Optimisation of cDNA from the vaccine construct for optimal expression of the vaccine product
For insertion of the vaccine construct into a plasmid vector, the CTGKSC+ protein sequence of 510 amino acids was inversely translated to a cDNA of 1530 nucleotides in length. The host system of expression varies, and the cDNA must adapt according to the use of the host codon. For optimal expression of the multi-epitope construct in the E. coli K 12 host, the resulting cDNA was codon-optimised according to the JCAT server. Furthermore, during optimisation the rho-independent transcription terminator and prokaryotic ribosomal binding sites in the middle of the cDNA sequence were avoided to generate optimal and complete protein expression. To insert the construct into the pET28a(+) cloning vector, the BamHI and HindIII cleavage sites were also avoided. The results are shown in (Supplementary Fig.
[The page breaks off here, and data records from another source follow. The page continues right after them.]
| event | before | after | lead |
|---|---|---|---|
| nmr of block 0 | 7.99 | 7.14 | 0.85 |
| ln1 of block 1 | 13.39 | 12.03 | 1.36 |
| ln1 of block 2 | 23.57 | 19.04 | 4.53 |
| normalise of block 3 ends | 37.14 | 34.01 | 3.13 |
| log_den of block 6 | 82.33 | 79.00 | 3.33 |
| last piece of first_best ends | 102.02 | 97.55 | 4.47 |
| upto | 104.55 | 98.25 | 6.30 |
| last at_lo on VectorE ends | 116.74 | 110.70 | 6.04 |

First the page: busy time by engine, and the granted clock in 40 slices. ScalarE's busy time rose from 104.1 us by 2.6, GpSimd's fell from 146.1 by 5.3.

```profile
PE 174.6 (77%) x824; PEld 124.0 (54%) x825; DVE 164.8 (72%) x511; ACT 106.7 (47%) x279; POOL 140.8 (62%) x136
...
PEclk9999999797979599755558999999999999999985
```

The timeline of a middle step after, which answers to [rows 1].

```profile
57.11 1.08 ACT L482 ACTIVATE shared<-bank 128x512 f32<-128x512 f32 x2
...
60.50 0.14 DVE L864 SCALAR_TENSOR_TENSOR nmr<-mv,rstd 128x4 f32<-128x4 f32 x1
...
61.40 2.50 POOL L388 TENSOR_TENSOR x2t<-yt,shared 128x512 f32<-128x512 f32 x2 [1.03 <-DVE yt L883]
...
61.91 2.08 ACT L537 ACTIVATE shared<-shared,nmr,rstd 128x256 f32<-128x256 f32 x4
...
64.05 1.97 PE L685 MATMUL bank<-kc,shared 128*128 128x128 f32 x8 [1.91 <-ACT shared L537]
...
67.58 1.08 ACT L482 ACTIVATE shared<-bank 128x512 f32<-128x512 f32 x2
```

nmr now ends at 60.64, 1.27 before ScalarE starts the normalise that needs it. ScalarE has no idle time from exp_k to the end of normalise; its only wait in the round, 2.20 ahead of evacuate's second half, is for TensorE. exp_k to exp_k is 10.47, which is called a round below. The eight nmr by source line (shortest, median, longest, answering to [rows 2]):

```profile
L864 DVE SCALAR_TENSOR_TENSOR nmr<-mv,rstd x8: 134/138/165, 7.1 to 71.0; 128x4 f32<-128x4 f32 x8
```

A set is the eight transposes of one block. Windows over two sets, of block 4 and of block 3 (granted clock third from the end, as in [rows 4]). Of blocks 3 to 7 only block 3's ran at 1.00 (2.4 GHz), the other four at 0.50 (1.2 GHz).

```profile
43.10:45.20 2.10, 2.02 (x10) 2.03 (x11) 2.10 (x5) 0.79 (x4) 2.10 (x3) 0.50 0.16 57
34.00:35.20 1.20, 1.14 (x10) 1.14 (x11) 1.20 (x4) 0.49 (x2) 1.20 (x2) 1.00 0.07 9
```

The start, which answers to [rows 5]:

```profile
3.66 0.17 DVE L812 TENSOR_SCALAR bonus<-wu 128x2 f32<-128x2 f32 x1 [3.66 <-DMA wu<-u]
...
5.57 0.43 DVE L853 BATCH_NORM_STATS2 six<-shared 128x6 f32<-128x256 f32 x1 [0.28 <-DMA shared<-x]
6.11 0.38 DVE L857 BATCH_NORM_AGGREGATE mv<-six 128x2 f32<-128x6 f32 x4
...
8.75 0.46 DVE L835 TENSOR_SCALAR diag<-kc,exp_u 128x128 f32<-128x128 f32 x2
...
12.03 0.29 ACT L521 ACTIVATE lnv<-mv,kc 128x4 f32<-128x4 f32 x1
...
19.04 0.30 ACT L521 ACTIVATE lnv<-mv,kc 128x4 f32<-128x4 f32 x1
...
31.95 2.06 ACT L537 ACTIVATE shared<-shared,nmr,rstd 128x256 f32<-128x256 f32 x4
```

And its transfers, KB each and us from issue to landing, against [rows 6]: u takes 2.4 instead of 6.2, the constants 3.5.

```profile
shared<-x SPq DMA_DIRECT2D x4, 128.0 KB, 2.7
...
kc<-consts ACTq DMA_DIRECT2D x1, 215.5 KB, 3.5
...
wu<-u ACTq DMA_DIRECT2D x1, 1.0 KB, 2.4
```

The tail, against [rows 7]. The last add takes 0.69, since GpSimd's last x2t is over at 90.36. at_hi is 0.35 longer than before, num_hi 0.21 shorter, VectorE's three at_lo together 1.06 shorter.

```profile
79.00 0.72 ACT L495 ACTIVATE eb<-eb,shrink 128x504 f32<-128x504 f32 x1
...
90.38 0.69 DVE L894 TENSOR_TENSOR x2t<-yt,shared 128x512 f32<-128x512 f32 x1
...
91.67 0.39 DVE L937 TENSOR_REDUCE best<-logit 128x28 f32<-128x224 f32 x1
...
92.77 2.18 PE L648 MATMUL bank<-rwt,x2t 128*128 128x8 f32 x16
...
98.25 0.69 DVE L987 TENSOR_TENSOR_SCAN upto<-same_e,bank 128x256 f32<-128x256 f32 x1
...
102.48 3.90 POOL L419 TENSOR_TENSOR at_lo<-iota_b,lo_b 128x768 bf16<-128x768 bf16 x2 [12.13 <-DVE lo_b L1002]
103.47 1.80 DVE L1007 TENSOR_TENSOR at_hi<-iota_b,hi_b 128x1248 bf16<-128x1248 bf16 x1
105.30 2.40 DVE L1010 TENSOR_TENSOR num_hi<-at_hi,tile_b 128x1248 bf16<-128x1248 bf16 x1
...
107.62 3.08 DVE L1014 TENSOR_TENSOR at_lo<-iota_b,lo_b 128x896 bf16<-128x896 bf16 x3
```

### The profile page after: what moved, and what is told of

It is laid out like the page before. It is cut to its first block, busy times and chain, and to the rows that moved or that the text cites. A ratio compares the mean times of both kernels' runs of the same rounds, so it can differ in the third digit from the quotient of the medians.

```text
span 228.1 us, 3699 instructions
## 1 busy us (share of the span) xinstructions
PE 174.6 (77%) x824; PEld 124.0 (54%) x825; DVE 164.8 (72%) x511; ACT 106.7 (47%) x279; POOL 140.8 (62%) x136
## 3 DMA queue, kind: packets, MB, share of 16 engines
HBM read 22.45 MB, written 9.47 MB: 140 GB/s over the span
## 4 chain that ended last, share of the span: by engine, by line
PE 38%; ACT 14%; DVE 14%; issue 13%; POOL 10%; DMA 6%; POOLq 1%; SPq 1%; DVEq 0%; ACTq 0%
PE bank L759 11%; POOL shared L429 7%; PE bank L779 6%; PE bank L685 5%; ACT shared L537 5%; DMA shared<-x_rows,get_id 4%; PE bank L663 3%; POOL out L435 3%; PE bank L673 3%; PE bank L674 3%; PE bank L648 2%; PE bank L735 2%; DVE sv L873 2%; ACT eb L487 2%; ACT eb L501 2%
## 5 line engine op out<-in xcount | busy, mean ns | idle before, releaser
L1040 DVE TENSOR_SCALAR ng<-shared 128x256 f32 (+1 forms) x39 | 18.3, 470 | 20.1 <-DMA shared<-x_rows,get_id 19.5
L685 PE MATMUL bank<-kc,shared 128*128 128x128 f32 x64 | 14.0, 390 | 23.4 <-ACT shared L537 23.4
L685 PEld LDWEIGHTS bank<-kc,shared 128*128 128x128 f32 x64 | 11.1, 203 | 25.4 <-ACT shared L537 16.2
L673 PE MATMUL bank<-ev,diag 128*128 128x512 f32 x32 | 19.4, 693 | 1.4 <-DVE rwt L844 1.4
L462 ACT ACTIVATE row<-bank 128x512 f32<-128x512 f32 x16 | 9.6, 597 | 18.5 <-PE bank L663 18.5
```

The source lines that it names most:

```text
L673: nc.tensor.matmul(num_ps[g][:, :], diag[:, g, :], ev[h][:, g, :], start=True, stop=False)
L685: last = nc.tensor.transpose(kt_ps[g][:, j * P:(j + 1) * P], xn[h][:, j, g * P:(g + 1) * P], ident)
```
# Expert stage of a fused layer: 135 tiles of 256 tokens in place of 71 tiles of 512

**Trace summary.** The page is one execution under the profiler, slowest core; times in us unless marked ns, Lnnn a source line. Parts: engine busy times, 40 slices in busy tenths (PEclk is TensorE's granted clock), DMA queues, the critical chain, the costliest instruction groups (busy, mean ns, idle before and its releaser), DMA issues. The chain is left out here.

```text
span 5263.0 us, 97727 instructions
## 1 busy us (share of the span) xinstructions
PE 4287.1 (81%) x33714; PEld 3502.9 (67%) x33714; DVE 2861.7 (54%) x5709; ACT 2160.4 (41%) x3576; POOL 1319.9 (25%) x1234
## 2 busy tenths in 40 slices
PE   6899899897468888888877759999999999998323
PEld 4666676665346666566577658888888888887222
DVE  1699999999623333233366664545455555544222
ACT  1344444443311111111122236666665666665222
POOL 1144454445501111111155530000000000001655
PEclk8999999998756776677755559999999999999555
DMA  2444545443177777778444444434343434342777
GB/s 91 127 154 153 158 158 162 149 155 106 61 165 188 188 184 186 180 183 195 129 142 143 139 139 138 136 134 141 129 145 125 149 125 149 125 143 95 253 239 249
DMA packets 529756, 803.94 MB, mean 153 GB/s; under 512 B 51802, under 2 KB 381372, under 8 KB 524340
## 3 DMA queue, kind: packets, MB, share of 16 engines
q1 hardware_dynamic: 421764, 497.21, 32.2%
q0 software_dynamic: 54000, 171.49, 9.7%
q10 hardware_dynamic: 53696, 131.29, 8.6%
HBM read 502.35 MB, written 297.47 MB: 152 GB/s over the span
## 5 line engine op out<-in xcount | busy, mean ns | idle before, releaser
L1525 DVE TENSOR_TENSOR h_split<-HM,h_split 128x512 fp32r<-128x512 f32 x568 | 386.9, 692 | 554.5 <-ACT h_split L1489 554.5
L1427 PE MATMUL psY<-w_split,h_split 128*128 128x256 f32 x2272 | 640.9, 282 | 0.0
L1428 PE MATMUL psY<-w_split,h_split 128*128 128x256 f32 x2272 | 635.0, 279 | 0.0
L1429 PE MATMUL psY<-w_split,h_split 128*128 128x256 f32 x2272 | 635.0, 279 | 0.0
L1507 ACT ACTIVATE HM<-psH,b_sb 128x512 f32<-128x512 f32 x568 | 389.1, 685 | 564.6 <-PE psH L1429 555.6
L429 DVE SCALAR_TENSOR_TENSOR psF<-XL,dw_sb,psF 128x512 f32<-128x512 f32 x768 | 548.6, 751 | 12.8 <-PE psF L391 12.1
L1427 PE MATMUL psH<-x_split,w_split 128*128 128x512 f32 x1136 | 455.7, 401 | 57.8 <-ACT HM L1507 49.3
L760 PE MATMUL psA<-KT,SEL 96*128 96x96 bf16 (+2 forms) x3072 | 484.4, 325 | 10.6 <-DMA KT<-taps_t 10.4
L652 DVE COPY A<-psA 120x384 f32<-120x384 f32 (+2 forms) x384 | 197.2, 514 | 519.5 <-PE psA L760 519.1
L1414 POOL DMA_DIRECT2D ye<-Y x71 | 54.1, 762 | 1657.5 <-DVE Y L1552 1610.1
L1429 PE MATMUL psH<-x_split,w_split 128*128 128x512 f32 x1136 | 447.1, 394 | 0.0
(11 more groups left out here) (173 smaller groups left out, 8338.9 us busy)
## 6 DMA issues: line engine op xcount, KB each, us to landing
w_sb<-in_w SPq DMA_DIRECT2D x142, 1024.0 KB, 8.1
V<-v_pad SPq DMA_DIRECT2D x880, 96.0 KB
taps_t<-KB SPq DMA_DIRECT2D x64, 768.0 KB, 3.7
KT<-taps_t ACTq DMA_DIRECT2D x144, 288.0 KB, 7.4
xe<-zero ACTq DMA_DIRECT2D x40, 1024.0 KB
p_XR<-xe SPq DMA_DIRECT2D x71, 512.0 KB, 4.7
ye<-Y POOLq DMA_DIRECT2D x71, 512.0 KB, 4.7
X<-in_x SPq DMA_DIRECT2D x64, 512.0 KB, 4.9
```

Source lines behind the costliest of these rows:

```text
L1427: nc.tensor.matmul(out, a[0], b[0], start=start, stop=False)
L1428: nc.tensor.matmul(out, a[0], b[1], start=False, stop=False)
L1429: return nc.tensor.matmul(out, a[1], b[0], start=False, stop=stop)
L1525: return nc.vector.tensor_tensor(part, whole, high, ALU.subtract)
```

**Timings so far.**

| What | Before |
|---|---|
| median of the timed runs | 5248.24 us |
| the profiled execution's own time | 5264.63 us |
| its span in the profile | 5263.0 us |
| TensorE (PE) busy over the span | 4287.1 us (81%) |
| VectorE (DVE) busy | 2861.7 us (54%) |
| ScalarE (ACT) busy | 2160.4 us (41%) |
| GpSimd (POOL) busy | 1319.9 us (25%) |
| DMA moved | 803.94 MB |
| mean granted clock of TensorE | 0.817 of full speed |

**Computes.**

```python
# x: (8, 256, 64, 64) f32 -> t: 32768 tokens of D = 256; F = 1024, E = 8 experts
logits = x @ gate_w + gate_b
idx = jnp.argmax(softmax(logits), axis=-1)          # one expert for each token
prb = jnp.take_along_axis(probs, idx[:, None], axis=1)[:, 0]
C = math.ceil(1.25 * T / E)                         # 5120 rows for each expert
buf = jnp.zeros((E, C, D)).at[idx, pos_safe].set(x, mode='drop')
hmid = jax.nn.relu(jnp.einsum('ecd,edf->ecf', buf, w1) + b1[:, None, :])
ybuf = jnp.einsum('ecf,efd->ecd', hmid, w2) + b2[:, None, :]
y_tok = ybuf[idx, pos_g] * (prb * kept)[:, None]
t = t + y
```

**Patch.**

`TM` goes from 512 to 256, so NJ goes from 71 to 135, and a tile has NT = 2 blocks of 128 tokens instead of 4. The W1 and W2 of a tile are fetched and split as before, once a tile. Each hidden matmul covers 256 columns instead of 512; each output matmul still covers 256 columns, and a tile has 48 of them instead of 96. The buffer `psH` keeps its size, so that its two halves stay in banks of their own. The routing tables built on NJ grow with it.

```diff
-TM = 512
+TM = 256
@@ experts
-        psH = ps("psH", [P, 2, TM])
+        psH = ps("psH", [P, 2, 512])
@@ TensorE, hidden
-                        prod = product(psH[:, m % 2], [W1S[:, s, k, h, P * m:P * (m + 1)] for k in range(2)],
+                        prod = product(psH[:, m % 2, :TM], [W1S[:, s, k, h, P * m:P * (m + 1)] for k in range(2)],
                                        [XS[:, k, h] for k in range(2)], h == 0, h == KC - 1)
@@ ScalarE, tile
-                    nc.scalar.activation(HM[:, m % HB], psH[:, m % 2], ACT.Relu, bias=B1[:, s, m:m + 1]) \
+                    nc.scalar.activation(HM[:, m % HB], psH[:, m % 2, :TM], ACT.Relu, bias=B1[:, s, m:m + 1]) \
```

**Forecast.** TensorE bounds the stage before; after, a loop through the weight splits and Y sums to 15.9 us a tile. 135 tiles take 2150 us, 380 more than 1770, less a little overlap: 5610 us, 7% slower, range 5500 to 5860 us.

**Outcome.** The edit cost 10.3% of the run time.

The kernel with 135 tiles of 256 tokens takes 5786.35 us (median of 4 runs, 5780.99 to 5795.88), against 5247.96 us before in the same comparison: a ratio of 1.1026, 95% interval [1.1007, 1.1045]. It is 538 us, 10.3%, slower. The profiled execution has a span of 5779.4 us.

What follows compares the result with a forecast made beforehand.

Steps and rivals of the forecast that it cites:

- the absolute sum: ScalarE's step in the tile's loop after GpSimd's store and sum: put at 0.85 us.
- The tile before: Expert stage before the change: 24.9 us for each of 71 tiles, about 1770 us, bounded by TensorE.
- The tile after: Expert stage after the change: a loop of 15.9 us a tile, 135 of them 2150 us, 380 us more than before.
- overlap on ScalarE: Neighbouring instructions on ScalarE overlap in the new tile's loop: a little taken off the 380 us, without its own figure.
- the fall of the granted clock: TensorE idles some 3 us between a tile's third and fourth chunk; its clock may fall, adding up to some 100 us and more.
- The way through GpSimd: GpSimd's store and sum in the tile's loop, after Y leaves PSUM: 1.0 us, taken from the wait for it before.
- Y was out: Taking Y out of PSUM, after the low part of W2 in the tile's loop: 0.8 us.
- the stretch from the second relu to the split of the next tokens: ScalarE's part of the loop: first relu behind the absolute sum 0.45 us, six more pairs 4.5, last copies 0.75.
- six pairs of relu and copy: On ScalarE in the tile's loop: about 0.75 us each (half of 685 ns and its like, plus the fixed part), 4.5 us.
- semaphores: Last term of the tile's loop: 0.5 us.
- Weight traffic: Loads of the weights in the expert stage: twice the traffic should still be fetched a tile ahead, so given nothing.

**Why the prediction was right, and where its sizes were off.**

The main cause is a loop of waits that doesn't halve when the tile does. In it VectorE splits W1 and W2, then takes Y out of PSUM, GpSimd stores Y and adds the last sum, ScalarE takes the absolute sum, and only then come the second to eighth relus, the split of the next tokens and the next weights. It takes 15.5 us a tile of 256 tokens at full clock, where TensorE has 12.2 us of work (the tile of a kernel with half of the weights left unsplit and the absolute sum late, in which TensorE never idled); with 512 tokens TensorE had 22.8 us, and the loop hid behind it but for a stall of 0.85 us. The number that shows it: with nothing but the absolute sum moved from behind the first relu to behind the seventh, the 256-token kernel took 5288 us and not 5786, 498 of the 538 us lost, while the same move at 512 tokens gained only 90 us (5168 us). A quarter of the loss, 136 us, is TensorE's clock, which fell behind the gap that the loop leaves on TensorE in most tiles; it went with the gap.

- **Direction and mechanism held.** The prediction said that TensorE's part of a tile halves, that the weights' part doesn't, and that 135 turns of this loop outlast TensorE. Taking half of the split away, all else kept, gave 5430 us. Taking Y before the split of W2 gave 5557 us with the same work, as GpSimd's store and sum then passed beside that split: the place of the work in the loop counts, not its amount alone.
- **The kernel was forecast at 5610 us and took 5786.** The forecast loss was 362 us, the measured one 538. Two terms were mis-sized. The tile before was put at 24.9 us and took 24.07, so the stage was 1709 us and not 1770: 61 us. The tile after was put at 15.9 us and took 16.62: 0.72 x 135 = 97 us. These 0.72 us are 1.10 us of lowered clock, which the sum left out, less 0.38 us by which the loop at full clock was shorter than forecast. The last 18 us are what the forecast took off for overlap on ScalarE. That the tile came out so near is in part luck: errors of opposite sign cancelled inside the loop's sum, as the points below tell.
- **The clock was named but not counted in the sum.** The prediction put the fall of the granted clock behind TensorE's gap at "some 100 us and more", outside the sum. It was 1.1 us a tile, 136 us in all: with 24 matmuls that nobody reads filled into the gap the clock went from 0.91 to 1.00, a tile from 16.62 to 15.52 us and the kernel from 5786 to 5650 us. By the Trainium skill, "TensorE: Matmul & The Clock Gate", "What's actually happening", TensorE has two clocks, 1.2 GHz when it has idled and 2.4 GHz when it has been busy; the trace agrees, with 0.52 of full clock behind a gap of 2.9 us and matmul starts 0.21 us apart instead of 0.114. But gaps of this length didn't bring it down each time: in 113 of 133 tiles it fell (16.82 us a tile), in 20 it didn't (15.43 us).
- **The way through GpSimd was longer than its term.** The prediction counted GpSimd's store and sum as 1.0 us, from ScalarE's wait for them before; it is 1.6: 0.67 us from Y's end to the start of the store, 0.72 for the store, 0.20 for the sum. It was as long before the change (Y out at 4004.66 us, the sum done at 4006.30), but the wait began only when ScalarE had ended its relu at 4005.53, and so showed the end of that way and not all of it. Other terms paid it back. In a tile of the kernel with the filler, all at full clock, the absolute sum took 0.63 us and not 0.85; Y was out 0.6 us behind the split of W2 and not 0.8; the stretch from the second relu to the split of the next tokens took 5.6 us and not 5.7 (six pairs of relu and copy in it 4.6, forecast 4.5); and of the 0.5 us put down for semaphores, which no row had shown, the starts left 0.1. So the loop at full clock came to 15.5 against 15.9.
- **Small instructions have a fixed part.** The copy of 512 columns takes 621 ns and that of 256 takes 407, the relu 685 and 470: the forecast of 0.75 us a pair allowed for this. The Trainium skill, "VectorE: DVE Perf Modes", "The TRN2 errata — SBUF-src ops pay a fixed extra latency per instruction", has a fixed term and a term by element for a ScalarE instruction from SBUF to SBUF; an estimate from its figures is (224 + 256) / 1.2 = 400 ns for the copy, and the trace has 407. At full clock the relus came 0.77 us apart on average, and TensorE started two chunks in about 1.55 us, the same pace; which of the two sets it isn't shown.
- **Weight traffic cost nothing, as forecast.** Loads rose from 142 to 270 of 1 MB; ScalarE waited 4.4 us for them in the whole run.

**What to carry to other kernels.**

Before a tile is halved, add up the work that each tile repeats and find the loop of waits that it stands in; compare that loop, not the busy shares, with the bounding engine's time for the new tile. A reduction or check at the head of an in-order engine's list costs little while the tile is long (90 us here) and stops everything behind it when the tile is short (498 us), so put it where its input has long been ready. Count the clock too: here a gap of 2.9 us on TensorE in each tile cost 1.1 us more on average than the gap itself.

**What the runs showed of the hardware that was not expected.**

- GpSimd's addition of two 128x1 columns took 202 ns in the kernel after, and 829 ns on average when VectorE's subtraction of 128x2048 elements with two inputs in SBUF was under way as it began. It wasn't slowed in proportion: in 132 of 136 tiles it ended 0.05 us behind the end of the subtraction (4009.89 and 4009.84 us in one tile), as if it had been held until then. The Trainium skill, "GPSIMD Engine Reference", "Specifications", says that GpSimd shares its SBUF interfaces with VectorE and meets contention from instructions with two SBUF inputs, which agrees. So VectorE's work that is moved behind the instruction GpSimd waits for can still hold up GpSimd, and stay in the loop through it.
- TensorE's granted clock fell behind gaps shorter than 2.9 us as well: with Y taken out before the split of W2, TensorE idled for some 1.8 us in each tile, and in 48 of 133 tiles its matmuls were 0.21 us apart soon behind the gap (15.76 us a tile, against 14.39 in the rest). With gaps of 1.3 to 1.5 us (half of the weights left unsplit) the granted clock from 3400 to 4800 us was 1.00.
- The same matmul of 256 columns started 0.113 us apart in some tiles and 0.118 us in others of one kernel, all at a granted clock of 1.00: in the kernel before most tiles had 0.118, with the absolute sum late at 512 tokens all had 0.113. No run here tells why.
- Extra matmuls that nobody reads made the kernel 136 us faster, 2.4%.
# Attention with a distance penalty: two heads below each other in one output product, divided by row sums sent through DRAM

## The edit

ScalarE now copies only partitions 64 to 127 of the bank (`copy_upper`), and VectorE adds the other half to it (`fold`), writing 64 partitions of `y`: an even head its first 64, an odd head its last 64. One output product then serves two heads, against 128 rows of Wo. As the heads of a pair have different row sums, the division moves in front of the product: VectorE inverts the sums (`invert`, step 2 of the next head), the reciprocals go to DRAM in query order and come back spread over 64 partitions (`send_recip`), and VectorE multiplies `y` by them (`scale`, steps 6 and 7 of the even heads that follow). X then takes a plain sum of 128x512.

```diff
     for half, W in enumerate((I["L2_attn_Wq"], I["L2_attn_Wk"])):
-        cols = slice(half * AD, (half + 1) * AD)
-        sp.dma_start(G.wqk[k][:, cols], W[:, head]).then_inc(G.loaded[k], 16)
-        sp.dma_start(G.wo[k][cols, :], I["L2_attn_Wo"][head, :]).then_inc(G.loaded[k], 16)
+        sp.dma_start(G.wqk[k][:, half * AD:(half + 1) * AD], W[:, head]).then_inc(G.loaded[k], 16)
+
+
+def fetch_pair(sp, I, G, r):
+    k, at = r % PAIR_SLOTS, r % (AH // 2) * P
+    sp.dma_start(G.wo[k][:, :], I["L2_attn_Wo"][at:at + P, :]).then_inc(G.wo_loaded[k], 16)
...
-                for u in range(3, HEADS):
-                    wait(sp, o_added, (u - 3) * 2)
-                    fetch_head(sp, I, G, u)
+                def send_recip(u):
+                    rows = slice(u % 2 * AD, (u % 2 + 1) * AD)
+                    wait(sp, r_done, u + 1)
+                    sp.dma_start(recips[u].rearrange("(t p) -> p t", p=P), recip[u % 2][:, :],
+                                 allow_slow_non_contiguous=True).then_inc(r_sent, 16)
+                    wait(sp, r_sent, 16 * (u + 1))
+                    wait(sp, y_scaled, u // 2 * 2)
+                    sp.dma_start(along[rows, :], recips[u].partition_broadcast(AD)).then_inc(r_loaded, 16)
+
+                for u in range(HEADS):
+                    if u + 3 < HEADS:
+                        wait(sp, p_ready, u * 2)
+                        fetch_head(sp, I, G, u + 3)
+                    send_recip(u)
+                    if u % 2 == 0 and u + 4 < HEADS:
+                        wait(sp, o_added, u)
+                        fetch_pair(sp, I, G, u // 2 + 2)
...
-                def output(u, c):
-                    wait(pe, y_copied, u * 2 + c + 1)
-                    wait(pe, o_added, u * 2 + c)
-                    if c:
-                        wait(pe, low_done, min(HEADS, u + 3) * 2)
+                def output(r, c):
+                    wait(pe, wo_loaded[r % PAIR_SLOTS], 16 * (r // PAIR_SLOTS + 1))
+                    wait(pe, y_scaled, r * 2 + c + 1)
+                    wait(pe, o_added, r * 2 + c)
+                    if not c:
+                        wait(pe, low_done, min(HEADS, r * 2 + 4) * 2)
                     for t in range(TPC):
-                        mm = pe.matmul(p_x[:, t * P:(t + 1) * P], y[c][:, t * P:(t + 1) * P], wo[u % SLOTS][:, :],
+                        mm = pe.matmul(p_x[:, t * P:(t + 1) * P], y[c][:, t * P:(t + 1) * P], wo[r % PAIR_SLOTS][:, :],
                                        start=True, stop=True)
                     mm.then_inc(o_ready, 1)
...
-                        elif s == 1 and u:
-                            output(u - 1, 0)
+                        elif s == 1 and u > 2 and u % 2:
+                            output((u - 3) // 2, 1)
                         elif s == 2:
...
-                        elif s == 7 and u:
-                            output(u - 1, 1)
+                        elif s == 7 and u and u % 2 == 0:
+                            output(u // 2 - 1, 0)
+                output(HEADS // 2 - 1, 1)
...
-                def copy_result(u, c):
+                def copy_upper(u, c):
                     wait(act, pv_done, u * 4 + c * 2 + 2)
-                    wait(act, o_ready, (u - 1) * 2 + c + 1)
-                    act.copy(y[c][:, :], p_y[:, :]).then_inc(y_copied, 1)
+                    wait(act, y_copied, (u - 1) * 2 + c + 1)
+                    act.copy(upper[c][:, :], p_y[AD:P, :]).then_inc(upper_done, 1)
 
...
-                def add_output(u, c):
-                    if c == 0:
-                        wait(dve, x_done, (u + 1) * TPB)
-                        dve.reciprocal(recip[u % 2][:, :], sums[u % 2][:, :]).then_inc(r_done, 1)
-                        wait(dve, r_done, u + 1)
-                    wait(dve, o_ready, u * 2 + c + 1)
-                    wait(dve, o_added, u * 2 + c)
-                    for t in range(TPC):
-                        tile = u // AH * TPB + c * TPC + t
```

S13).
Expression of the multi-epitope vaccine construct in E. coli K 12 by in silico cloning
The E. coli K 12 strain was selected as the organism for cloning purposes since multiple-epitopes vaccines are expressed and purified more easily in this bacterium. For this purpose, the expression vector pET28a(+) was used and excised with the restriction enzymes BamHI and HindIII. The optimised cDNA was then inserted near the ribosome binding site using Snapgene (Supplementary Fig. S13).
Immune system simulation
To identify the immunogenic profile of the vaccine construct, we used the C-IMMSIM immune server. As shown in Fig. 7, the secondary and tertiary responses showed greater global responses and the presence of memory T and B cells. This may have been due to the cumulative effect of cells at the serum level that possess a memory profile exceeding the total in injection 3. This is also associated with decreased antigenic concentrations and normal immunoglobulin levels. Cell-specific lineages were also stimulated, with the general activation of CD4+ and CD8+ T cells shown. In addition, HTL-1 cell-based immunity was predominant. This is associated with the production of the cytokines and interleukins IFN-1, TNF-β and IL-2, as well as the activation of professional antigen-presenting cells. These results are consistent with the construct having a natural immunogenic capacity, which was applied without LPS in the simulation. A more extensive immune simulation corroborates the memory formation indicated in this brief approach. It was conducted until day 311 with 12 injections, in a step of time beyond 460 days, adjusting the intervals that did not surpass 4 weeks, 12, 94, 178, 262, 346, 430, 514, 598, 682, 766, 850, 934 (Supplementary Fig. S14).